Expected Output: 3x3 Augmentation Visualization Grid

IMG Original

IMG Flip H

IMG Rotate

IMG Bright

IMG Dark

IMG Scale

IMG Flip+Rot

IMG Blur

IMG Contrast

Each run produces different random augmentations. Your results will vary.

Augmentation Pipeline Flow

Input
Image

Resize
224x224

Geometric
Augment

Photometric
Augment

Normalize
ImageNet

Tensor
(C,H,W)

Training pipeline applies random augmentations; validation only resizes and normalizes

Step 7: Create Custom PyTorch Dataset Class

Implement a custom Dataset that applies transforms:

import torch
from torch.utils.data import Dataset, DataLoader
from pathlib import Path
from PIL import Image

class ImageDataset(Dataset):
    """Custom PyTorch Dataset with Albumentations transforms."""

    def __init__(self, image_dir, transform=None):
        self.image_dir = Path(image_dir)  # (#1:Store image directory path)
        self.transform = transform  # (#2:Store transform pipeline)

        # Collect all image paths
        self.image_paths = list(self.image_dir.glob("*.jpg")) + \
                          list(self.image_dir.glob("*.png"))  # (#3:Gather image files)

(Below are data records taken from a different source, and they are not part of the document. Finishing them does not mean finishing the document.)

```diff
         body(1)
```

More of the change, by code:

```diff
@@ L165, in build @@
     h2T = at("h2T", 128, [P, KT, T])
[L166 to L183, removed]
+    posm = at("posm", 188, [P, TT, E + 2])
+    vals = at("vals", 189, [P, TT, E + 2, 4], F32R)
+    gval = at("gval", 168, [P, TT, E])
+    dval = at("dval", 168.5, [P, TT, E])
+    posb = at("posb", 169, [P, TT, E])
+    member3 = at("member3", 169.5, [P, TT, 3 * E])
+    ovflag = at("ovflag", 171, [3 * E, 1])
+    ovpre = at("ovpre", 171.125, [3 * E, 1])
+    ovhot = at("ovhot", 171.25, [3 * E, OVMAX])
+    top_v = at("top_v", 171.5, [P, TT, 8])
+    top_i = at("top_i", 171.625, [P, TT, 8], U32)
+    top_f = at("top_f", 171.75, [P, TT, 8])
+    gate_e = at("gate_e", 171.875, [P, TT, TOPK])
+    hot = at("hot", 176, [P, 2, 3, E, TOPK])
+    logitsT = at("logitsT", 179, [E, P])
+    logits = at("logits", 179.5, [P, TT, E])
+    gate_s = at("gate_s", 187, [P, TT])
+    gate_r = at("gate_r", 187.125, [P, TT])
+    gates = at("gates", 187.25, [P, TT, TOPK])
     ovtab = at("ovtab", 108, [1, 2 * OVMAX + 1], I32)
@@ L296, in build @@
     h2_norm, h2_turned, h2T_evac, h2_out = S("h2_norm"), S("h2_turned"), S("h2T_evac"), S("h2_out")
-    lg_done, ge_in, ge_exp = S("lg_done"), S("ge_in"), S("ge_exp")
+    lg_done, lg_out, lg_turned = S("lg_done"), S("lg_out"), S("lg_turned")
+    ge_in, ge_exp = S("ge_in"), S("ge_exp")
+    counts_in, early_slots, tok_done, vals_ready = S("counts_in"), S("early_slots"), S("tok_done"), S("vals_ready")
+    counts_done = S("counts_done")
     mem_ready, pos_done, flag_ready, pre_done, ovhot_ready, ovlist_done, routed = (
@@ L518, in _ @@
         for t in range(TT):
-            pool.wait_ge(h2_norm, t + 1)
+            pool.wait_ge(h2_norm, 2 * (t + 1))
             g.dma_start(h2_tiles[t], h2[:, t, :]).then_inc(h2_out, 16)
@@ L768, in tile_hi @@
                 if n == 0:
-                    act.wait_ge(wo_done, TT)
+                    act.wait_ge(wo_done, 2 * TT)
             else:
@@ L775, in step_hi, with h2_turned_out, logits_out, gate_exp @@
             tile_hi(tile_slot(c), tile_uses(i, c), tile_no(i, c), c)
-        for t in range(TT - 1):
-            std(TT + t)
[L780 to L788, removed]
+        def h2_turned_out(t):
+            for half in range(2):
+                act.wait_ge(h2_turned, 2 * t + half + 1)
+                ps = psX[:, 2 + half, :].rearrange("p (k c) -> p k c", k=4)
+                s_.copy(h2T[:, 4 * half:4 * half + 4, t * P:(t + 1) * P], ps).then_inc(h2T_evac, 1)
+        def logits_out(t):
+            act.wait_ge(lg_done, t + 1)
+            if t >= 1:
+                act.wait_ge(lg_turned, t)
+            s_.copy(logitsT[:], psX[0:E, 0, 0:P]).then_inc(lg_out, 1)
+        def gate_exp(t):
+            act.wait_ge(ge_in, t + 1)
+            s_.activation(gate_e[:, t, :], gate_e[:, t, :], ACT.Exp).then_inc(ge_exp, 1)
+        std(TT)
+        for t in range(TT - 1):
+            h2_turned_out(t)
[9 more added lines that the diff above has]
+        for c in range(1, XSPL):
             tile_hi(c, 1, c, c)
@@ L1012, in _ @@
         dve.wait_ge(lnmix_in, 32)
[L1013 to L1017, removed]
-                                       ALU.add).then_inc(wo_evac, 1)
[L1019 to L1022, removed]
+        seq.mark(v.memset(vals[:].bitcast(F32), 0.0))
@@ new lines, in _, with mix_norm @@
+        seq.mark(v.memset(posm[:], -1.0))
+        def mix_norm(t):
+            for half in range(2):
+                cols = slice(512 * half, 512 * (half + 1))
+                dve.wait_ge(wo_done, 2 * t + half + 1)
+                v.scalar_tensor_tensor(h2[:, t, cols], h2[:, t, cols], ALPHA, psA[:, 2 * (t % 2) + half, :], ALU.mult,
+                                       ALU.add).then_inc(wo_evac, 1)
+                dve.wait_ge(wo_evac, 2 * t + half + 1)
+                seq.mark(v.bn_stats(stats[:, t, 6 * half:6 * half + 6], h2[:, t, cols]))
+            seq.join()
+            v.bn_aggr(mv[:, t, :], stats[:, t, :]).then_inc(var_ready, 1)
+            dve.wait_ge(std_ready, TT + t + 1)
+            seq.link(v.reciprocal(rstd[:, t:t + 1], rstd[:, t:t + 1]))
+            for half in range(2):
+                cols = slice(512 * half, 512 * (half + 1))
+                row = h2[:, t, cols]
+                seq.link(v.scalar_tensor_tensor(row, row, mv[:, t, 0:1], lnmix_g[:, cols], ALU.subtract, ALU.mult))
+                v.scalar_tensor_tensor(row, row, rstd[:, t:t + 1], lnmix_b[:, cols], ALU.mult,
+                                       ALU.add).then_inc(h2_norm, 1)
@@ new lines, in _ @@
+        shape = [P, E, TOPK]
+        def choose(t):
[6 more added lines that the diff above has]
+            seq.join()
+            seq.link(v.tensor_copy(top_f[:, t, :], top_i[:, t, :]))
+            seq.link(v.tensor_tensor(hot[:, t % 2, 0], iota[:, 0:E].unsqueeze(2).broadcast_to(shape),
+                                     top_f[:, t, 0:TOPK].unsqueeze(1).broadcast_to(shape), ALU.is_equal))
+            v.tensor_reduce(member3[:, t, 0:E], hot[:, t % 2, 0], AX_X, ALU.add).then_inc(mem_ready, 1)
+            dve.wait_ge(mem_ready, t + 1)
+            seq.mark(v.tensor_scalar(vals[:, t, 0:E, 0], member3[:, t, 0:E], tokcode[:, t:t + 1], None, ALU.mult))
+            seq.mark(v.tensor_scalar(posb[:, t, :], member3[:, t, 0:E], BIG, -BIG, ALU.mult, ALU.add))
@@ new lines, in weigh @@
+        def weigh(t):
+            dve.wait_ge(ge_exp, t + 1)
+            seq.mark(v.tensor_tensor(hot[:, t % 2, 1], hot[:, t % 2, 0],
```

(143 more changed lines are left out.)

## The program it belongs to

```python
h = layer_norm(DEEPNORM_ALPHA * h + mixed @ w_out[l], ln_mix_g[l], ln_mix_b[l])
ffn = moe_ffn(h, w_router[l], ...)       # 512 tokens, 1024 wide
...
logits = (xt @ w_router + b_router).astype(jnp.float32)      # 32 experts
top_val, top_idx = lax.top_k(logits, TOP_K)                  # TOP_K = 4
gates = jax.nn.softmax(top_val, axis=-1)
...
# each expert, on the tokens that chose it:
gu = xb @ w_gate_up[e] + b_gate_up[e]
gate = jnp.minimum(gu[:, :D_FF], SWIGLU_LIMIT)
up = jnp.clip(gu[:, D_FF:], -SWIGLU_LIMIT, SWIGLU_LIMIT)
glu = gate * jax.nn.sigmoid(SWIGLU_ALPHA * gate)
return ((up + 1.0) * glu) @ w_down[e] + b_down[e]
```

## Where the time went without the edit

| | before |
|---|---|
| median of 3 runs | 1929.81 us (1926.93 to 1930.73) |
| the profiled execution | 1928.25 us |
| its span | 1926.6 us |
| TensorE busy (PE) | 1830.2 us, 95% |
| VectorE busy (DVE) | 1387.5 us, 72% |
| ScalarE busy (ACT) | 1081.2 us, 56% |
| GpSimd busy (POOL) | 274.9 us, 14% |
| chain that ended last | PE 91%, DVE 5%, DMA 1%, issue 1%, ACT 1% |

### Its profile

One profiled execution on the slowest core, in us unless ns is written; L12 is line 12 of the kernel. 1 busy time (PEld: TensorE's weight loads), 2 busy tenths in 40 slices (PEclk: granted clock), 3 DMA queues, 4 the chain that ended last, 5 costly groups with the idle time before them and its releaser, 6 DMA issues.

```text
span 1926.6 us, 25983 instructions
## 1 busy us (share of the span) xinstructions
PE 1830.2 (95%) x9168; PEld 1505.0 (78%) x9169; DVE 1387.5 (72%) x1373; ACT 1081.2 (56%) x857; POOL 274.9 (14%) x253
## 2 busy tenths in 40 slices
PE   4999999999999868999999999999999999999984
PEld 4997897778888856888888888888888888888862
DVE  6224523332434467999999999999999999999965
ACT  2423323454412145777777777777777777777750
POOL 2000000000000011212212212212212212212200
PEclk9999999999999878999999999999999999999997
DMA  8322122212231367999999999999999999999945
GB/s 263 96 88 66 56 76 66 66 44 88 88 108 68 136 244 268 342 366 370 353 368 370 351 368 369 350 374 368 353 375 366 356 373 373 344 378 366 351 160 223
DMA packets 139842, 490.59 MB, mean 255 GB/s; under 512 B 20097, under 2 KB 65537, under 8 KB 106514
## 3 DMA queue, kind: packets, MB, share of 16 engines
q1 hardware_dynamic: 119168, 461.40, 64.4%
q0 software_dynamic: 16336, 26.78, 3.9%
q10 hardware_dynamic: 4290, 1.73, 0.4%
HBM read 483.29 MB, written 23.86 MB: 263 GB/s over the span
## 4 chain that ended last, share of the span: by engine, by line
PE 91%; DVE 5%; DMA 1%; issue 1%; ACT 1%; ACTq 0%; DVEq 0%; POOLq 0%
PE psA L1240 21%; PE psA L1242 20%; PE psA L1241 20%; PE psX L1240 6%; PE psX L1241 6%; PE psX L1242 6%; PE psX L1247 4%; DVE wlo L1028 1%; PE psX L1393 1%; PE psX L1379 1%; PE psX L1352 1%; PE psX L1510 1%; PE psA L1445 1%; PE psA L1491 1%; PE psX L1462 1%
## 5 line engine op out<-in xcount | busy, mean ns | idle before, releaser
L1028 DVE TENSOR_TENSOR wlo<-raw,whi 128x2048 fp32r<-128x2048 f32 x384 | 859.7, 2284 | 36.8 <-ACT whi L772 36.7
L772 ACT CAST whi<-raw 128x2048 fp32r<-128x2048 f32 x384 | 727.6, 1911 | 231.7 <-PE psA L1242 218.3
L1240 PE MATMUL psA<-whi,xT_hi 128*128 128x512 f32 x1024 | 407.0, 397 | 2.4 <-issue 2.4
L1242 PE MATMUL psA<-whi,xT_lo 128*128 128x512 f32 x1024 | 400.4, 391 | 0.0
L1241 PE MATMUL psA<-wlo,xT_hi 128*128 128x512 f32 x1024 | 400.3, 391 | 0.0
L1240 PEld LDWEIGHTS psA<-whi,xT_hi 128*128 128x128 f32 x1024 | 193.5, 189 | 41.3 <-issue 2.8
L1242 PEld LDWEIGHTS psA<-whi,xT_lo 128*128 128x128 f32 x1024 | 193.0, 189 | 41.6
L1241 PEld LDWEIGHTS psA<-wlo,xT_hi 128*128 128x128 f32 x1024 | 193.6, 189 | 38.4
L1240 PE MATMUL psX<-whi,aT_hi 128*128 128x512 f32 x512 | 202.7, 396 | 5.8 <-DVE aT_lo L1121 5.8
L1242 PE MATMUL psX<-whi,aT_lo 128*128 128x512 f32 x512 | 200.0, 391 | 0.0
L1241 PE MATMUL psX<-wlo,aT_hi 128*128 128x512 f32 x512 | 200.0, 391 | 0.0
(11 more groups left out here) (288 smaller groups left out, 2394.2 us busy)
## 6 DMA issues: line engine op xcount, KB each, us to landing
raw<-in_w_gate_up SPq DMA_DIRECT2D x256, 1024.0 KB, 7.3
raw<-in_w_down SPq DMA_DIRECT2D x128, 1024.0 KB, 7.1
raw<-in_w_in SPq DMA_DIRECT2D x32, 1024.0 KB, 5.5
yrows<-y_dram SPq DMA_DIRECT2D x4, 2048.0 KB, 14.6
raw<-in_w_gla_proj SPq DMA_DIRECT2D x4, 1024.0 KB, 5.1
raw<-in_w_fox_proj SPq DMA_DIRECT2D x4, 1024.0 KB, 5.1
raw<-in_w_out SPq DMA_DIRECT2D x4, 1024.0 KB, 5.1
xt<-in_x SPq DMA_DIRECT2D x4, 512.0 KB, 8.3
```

        print(f"Found {len(self.image_paths)} images")

    def __len__(self):
        return len(self.image_paths)  # (#4:Return dataset size)

    def __getitem__(self, idx):
        # Load image
        image_path = self.image_paths[idx]
        image = cv2.imread(str(image_path))  # (#5:Load image with OpenCV)
        image = cv2.cvtColor(image, cv2.COLOR_BGR2RGB)  # (#6:Convert to RGB)

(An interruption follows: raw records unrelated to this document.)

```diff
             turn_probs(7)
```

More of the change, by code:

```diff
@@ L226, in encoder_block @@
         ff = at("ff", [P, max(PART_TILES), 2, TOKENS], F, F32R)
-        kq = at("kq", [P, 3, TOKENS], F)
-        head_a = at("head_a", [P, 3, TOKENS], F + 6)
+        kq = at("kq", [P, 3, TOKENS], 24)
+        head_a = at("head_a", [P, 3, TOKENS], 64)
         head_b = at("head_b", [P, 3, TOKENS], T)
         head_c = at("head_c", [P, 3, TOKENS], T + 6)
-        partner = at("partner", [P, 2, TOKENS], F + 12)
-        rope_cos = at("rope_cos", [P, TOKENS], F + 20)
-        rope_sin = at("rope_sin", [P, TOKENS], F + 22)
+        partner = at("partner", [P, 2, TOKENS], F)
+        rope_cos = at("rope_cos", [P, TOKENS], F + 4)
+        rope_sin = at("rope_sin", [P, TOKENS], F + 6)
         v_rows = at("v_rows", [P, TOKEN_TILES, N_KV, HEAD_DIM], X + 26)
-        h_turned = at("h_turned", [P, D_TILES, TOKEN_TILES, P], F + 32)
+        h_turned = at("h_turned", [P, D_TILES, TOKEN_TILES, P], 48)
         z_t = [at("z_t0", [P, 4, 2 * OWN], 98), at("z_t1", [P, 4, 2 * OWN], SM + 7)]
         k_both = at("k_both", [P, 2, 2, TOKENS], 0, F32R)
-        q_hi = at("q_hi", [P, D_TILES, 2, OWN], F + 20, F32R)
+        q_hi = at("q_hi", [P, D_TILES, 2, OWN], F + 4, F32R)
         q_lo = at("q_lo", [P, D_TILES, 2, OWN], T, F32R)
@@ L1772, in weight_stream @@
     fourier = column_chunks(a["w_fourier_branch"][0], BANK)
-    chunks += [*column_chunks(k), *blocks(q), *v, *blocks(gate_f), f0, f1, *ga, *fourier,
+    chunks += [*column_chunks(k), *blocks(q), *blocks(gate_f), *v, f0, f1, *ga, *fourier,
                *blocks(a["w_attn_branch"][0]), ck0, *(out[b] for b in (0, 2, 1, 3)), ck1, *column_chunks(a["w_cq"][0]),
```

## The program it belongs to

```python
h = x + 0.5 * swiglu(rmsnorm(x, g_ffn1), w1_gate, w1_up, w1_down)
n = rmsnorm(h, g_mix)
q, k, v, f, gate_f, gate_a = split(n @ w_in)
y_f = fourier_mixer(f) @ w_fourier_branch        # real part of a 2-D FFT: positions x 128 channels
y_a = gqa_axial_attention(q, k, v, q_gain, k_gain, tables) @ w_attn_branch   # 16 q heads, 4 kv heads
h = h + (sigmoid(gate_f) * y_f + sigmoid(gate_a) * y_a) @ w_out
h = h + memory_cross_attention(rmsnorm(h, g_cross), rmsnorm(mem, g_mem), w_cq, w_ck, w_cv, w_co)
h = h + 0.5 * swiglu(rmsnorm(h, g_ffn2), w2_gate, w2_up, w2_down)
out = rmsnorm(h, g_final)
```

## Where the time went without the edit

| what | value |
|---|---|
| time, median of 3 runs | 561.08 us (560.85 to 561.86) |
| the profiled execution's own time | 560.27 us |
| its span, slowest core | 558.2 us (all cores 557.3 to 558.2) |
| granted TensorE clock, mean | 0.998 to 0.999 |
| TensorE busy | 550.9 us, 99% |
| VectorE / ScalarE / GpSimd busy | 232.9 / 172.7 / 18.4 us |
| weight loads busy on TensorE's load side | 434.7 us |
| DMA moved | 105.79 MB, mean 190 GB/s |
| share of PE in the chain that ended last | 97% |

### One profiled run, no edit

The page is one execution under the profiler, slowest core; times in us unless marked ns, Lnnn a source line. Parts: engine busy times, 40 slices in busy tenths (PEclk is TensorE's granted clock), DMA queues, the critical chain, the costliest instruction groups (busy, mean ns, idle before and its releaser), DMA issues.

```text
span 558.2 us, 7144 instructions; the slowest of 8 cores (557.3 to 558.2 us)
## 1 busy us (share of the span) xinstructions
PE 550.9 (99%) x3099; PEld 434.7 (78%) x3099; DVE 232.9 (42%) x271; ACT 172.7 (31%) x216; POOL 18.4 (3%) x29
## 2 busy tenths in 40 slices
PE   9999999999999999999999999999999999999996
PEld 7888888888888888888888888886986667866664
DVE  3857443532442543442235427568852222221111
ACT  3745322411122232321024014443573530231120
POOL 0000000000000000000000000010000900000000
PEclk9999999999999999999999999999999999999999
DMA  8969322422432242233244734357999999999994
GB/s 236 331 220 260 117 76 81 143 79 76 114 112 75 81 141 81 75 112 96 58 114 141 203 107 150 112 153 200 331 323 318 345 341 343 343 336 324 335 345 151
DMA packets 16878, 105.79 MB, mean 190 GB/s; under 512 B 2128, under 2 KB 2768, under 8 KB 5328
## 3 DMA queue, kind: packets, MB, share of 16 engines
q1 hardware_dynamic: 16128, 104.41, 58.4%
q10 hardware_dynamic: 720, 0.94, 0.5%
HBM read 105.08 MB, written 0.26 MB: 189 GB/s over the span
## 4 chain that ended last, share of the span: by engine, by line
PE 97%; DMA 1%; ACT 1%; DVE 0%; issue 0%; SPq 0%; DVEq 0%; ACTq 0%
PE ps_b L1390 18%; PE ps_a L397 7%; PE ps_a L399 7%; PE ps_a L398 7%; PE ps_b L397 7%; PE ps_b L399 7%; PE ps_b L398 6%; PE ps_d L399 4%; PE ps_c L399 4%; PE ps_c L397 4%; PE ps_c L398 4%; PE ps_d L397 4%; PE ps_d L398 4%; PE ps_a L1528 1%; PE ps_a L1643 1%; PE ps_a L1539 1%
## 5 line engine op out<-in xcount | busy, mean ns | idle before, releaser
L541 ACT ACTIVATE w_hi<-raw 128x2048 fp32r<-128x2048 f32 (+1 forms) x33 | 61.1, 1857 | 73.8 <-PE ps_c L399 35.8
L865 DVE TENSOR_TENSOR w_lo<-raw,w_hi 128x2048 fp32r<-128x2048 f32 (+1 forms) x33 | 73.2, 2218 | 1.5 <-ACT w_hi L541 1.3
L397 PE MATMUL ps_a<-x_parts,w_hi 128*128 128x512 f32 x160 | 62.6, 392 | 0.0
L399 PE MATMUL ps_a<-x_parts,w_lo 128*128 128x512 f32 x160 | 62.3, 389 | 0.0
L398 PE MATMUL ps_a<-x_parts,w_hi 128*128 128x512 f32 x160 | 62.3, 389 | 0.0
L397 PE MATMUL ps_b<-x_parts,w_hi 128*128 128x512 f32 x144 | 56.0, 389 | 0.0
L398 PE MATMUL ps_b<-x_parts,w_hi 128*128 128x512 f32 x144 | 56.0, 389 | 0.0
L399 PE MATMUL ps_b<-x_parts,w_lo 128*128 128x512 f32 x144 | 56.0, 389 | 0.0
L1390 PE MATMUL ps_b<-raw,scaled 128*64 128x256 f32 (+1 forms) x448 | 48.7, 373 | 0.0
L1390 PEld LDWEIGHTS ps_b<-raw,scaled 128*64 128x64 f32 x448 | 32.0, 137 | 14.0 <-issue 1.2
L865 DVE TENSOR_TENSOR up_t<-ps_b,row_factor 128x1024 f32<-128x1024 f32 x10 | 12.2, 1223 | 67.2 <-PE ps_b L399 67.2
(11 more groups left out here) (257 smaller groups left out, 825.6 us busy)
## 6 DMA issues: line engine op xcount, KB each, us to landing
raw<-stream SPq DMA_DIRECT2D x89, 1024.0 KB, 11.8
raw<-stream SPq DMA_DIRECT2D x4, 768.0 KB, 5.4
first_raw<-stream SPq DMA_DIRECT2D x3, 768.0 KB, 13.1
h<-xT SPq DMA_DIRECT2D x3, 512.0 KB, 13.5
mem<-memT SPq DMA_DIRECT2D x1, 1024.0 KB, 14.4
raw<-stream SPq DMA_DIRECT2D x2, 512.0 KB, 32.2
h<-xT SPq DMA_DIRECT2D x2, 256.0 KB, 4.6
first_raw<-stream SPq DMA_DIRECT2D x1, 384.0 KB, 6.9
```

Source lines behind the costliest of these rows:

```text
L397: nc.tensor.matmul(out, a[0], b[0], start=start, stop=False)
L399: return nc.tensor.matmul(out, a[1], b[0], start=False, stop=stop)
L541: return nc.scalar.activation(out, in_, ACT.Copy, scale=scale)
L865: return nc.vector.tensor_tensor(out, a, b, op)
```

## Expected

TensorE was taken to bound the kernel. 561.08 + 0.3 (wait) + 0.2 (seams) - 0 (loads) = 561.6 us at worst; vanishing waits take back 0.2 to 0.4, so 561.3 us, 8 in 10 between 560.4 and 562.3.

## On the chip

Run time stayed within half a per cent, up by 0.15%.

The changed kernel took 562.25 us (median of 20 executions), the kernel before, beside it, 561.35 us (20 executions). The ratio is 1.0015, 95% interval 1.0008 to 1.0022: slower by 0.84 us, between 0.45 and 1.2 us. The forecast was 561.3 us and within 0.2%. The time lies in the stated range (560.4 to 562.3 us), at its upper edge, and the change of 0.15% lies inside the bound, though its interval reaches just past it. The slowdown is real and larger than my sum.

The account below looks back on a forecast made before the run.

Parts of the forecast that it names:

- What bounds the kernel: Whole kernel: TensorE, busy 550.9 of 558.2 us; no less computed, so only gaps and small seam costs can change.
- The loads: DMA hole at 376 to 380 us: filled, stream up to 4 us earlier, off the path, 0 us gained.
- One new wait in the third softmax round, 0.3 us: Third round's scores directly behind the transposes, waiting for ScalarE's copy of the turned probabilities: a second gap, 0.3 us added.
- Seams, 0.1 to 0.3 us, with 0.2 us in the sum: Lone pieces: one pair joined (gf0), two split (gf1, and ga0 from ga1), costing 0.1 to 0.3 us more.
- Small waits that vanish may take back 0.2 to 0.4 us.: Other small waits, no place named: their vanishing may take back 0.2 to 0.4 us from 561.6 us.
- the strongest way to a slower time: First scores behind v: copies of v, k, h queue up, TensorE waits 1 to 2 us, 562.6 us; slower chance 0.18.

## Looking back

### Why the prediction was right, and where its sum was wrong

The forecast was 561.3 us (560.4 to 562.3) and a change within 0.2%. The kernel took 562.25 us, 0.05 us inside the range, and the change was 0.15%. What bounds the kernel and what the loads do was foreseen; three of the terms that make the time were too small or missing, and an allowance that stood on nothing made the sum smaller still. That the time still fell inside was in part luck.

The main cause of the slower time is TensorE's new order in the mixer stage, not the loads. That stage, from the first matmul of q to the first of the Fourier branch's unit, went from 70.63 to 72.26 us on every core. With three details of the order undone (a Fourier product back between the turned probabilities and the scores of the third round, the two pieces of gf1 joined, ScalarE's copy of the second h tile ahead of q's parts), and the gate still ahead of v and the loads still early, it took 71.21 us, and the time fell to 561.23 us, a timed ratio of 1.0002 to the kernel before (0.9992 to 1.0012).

        # Apply transforms
        if self.transform:
            transformed = self.transform(image=image)  # (#7:Apply Albumentations transform)
            image = transformed["image"]

        # Extract label from filename or directory (example)
        label = 0  # (#8:Placeholder - implement your labeling logic)

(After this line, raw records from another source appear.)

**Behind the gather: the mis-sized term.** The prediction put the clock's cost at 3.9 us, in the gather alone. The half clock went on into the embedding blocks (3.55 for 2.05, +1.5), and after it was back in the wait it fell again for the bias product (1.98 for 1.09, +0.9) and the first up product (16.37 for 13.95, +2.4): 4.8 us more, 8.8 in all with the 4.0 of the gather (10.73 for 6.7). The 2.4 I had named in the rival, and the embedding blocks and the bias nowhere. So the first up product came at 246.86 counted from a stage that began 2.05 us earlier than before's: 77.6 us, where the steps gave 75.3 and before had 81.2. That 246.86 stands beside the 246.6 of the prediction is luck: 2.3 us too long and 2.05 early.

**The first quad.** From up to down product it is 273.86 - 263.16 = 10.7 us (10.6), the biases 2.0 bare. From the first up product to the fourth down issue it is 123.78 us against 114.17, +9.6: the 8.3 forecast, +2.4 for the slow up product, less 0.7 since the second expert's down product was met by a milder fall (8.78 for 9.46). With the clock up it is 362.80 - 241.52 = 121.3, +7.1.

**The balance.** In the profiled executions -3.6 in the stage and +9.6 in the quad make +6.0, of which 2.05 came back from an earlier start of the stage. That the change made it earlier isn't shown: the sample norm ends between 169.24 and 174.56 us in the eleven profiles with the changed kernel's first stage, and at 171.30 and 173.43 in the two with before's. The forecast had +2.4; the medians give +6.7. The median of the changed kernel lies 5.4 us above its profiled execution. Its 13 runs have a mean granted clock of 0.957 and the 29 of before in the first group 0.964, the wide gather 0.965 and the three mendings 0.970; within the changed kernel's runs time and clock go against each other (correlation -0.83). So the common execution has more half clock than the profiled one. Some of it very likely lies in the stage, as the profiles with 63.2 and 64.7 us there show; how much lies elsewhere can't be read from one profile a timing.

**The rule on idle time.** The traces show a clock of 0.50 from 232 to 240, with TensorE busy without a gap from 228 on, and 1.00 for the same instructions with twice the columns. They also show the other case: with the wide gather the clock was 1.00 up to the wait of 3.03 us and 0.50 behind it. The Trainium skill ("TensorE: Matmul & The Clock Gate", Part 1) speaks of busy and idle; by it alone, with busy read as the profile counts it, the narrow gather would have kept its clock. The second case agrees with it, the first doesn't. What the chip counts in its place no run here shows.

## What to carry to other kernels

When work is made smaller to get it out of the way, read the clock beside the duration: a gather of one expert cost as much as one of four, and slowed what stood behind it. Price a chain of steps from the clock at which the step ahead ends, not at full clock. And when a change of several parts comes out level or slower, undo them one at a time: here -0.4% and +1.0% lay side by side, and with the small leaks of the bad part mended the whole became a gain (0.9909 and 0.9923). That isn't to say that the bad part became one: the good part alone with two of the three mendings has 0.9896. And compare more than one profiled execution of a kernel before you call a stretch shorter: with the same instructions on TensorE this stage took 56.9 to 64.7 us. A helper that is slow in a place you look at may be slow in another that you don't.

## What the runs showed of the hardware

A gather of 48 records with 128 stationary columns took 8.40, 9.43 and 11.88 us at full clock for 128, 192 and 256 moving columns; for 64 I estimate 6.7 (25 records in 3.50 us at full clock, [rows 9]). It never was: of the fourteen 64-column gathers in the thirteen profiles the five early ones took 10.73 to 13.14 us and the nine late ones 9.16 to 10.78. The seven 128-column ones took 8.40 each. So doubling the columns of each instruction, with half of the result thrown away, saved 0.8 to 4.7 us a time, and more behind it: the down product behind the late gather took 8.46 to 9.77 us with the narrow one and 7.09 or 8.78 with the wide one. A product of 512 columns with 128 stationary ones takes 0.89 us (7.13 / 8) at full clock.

        return image, label  # (#9:Return image tensor and label)

# Create dataset instances
train_dataset = ImageDataset("data/train", transform=train_transform)
val_dataset = ImageDataset("data/val", transform=val_transform)

Step 8: Initialize DataLoader with Batching

Create DataLoaders for efficient batch processing:

# Create DataLoaders
train_loader = DataLoader(
    train_dataset,
    batch_size=32,  # (#1:Batch size - adjust based on GPU memory)
    shuffle=True,  # (#2:Shuffle training data each epoch)
    num_workers=4,  # (#3:Parallel data loading workers)
    pin_memory=True,  # (#4:Faster GPU transfer)
    drop_last=True,  # (#5:Drop incomplete last batch)
)

val_loader = DataLoader(
    val_dataset,
    batch_size=32,
    shuffle=False,  # (#6:No shuffle for validation)
    num_workers=4,
    pin_memory=True,
)

print(f"Training batches: {len(train_loader)}")
print(f"Validation batches: {len(val_loader)}")

Tip: Set num_workers=0 on Windows if you encounter multiprocessing issues.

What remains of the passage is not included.